Yeah that makes sense. In that case it seems like we’re forced to load/unload.

Another thought I had was that at some point constraints like this may force us to split apart the core compiler. For example, an importer might become a subprocess which could live in a separate virtualenv.

Likewise, a codegen could follow the same path. The advantage of that is that then you can be certain that nobody else loaded libtvm_llvm.so (although I think that’s pretty unlikely and shouldn’t necessarily gate progress here). I think we’d need Artifact to land in order to pursue this with codegen, so that folks weren’t attaching non-serializable data structures to runtime::Module.

1 Like

So I guess for next steps, it’d be great to sketch out a proposal/RFC of how we should do this. Maybe like a brief RFC capturing this thread plus a small PoC which could just grow in the PR would be sufficient…how does that sound?

Sounds good to me.

// Comment to get 20+ characters.

sounds like a positive goal that we can certainly pursue(of making compilation state independent). although I am not too sure of dlopen/unopen LLVM.
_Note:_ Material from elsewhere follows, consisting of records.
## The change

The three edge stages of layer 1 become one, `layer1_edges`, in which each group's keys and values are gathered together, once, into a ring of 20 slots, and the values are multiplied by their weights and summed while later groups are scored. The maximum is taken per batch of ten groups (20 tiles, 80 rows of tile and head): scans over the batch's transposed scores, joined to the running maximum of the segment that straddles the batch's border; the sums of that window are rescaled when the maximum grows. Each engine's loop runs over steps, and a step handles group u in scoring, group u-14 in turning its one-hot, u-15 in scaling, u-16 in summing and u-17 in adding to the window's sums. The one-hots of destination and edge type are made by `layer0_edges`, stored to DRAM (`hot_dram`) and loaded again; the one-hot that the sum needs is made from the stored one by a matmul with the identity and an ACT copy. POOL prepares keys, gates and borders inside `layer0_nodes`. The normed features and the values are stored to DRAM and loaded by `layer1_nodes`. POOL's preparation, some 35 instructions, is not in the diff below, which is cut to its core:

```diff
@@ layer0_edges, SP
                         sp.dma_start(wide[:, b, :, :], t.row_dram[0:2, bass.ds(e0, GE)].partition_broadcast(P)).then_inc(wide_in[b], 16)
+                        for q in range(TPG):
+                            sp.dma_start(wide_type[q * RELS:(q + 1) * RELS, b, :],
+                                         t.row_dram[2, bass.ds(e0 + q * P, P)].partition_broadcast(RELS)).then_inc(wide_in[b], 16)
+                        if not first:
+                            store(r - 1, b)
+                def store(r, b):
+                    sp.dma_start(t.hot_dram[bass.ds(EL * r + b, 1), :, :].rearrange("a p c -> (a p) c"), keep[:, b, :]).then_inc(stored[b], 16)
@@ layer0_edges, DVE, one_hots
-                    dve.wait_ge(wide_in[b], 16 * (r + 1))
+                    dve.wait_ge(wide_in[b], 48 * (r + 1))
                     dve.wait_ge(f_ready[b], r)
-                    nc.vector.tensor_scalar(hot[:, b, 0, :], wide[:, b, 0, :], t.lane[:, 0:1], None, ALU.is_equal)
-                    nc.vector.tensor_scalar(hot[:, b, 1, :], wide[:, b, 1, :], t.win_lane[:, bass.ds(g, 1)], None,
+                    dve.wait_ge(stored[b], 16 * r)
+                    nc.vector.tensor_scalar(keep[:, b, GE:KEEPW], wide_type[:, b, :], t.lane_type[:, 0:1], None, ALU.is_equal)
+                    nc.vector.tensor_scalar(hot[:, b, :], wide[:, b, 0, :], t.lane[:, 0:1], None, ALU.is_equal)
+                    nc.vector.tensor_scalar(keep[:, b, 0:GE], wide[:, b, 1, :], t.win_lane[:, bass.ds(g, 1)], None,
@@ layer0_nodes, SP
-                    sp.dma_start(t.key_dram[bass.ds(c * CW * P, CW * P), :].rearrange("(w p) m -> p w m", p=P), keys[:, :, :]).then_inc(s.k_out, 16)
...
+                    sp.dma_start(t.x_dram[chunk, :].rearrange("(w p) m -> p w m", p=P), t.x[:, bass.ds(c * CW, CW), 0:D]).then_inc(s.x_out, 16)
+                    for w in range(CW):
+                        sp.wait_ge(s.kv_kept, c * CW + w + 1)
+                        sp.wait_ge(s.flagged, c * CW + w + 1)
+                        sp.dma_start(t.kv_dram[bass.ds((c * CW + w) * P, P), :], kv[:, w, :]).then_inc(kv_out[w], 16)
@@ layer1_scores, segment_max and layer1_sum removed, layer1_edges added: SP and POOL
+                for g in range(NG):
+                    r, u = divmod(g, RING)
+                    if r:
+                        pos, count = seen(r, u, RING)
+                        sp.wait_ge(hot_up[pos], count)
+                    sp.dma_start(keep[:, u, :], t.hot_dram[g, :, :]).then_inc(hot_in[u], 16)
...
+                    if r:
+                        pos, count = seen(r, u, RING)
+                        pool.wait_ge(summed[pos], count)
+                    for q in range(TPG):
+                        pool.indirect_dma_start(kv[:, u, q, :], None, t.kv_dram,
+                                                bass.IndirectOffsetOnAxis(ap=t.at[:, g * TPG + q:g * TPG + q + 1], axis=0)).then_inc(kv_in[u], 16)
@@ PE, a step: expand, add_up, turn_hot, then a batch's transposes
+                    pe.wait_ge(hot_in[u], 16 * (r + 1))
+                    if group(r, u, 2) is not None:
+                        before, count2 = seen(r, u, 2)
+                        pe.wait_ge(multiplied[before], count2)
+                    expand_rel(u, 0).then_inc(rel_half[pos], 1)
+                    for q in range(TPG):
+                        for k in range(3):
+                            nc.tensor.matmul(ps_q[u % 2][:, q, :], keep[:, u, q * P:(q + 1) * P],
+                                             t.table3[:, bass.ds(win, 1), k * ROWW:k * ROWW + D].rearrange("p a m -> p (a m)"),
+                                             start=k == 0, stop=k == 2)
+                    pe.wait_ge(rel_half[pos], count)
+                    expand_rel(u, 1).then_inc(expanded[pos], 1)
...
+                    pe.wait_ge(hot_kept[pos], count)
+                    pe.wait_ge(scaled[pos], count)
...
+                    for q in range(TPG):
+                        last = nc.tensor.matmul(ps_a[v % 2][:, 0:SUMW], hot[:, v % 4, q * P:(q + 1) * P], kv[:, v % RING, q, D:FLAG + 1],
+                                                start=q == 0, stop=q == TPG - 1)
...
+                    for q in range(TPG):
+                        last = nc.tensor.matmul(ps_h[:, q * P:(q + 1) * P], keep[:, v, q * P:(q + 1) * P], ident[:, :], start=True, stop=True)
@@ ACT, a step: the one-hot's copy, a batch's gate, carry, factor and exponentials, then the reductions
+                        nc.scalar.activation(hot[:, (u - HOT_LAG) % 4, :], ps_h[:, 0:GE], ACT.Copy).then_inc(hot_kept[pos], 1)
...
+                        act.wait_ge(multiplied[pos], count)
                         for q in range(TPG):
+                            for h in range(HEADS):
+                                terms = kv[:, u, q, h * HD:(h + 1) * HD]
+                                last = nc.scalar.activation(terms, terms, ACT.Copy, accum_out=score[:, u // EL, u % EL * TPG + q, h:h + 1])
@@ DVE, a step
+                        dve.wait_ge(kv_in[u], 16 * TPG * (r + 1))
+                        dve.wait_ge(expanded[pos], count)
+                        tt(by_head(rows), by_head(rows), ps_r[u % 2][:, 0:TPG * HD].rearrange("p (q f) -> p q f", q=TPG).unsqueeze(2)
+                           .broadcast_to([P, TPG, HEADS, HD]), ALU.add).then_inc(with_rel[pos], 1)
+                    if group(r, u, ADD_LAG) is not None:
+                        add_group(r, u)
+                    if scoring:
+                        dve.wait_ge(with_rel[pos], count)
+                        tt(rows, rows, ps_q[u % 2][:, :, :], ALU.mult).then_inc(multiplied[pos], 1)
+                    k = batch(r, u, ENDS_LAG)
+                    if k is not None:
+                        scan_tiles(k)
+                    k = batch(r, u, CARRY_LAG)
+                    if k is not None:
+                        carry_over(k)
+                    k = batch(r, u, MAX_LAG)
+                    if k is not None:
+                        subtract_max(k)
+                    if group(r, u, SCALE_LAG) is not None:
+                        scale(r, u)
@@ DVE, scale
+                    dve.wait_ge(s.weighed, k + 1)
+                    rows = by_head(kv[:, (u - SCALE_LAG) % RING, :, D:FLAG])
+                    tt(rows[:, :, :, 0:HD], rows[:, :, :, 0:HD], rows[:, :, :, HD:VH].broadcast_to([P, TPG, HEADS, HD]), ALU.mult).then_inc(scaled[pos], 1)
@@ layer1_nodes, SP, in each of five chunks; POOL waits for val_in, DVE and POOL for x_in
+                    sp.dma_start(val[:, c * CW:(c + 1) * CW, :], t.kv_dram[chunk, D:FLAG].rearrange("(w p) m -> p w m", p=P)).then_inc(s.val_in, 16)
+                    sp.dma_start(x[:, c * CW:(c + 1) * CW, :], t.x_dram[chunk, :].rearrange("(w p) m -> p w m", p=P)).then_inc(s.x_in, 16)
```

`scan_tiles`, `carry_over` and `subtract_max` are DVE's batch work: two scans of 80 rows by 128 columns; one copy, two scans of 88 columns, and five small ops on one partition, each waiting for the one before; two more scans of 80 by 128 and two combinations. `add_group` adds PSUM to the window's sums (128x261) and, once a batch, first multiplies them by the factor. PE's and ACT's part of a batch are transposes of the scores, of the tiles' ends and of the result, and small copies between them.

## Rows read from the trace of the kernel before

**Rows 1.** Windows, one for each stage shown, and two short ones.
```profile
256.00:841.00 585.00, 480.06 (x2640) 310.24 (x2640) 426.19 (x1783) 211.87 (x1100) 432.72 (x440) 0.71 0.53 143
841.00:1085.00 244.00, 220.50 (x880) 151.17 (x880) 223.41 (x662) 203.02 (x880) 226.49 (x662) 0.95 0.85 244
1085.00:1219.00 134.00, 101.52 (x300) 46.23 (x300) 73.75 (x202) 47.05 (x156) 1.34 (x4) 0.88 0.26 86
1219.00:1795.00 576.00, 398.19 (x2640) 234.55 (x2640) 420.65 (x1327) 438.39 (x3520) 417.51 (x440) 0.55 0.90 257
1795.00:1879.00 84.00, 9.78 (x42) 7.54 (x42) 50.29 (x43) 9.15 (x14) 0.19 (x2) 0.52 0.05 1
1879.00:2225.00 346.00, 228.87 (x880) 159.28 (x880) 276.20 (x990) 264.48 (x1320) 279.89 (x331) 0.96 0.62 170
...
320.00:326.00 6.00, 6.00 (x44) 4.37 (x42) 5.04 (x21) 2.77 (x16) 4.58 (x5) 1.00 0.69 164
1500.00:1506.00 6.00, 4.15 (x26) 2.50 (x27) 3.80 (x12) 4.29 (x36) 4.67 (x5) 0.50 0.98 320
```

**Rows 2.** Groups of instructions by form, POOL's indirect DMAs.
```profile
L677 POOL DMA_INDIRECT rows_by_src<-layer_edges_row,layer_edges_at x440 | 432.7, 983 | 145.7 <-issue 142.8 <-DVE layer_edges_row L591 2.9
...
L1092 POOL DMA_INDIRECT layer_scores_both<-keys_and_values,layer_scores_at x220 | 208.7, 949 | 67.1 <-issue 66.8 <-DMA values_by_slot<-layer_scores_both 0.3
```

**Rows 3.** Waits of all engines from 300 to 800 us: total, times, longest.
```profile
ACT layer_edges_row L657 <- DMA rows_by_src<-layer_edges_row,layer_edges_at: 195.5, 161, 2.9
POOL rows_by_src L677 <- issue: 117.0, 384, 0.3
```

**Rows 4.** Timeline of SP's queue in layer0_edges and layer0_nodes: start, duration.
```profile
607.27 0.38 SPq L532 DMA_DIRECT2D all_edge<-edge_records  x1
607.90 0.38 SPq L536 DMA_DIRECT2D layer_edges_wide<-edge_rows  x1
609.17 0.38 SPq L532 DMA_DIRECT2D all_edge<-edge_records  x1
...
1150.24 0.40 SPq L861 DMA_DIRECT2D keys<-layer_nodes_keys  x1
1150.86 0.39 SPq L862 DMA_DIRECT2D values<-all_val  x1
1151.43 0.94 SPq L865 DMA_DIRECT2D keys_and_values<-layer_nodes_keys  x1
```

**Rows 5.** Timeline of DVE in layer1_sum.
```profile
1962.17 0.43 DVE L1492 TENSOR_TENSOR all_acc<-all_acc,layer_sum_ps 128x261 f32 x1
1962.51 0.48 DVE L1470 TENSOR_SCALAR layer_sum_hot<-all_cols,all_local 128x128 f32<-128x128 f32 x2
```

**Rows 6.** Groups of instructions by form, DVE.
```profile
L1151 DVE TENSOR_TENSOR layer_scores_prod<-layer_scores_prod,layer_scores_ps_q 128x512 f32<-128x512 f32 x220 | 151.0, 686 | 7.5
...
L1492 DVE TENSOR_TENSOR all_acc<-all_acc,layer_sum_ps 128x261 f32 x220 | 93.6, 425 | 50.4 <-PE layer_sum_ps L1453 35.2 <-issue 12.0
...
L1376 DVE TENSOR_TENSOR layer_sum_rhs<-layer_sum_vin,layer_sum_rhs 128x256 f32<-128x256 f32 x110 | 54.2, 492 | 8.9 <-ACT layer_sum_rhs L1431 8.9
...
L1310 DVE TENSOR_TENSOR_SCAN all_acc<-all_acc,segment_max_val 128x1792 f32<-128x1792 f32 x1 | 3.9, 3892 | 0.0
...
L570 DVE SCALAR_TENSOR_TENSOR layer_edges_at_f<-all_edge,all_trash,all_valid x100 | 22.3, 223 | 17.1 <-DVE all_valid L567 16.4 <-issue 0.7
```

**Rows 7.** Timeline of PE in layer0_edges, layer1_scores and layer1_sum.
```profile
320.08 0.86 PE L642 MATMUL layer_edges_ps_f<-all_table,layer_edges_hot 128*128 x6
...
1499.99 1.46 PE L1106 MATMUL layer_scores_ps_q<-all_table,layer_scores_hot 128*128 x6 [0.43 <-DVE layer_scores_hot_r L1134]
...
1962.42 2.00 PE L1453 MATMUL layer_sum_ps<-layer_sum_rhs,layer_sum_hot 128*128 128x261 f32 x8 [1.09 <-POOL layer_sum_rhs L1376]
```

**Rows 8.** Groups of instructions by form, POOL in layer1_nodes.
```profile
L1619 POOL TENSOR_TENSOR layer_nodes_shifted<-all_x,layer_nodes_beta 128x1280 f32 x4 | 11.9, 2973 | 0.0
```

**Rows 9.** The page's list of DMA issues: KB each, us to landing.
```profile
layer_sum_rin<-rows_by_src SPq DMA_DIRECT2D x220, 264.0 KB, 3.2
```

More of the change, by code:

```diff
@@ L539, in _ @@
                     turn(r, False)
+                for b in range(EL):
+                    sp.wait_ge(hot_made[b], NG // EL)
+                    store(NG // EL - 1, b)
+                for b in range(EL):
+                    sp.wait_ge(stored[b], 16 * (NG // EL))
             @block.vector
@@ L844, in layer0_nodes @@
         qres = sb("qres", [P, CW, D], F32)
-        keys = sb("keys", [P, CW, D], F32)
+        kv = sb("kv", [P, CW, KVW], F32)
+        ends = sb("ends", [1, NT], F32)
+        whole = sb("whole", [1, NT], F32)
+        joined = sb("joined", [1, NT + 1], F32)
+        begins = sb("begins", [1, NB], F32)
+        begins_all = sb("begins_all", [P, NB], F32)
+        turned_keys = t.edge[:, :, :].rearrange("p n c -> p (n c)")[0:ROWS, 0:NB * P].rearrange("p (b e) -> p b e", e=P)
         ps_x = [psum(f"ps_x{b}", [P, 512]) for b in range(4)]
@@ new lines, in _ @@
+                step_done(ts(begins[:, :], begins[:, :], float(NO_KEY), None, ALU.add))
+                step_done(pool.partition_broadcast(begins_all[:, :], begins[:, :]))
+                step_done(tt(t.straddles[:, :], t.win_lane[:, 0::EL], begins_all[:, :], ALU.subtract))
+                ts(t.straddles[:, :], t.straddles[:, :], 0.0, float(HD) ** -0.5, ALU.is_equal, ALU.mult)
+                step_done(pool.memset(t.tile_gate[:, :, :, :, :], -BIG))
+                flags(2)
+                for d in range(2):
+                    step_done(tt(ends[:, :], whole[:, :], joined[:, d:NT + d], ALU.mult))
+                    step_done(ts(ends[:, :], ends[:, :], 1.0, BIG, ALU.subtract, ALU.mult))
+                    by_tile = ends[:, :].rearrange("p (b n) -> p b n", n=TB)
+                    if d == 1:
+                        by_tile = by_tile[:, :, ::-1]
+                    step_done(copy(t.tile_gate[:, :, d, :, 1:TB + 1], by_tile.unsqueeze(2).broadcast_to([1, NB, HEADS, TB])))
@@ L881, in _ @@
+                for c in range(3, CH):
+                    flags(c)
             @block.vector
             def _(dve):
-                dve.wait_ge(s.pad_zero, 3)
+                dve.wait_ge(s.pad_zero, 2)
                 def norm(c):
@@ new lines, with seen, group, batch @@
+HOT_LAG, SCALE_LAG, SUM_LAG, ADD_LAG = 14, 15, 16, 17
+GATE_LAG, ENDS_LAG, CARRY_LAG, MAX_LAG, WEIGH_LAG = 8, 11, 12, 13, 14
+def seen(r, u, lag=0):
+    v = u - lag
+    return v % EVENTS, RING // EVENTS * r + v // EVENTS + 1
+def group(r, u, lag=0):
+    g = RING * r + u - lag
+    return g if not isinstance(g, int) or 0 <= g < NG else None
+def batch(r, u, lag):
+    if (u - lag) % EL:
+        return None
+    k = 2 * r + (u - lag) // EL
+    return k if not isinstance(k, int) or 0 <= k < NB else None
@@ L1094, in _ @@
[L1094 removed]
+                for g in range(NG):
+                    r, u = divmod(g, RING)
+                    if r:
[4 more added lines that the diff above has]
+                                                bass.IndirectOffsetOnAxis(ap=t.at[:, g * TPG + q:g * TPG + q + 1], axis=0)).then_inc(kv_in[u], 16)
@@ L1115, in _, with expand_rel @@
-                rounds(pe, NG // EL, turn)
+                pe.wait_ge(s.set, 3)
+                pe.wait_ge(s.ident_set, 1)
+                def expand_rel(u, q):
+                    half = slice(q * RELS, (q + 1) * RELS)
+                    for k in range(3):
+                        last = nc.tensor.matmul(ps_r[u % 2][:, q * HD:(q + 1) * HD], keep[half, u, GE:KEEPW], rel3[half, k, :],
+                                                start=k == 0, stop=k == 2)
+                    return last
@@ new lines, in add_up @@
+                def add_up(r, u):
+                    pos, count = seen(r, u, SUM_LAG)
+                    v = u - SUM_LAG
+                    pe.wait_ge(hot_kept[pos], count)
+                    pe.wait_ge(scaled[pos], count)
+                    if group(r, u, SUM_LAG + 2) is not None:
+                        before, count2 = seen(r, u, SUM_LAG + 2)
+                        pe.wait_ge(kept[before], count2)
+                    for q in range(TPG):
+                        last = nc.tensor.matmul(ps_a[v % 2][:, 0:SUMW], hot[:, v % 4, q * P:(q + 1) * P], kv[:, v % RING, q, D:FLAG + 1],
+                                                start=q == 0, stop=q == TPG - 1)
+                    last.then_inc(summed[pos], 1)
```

Note that for certain targets like windows or to avoid conflict, there is actually a need to static link LLVM with hidden symbols, so it does not conflict with PyTorch.

perhaps we should invest in a reset llvm state function that resets do the best effort of resetting state

Cold you elaborate on the need for static linking? Is this something that Windows requires in every situation, or is it specific to PyTorch? Do you know how to reproduce this problem?

I think it will be easier to find solutions to such issues than it would be to reset LLVM state. LLVM uses a lot of global variables (often static), and relies on static constructors to do some work…

Edit:

If I understand correctly, PyTorch has some LLVM library code linked into it as well. The plan would not expose LLVM functions outside of the shared library. All LLVM symbols can be local to it, and not visible outside. The shared library would have functions like runtime::Module compile(IRModule). That should avoid conflicts with other definitions of LLVM symbols coming from elsewhere.

Yeah I like the idea to being able to reset global states :+1:

There are indeed usecases to statically link with LLVM when I was working on a TVM-based training framework to minimize dependencies.

Is there alternative we have other than loading/unloading?

Do you remember any details? Was LLVM used for anything other than code generation for existing targets?

1 Like

I cannot disclose more, but i would say the usecase is similar with the case where we want to distribute in windows (@tqchen might have something sharable)

The main reason is due to LLVM version conflict with other projects that also links to LLVM (when both are imported into the same proccess).

Say PyTorch official build and link against LLVM-10, and then in TVM we build and link against LLVM-11. If the symbols are exposed to the global table, there will be symbol conflict that leads to segfault.

The safest approach is to link LLVM in, while hide LLVM’s symbols(so they do not apppear to others to cause a conflict)

See https://github.com/apache/tvm/issues/9362

I see. I think the approach from my reply here (see the edit) would take care of this.

1 Like

Get it. Yes it is possible that it might resolved the problem.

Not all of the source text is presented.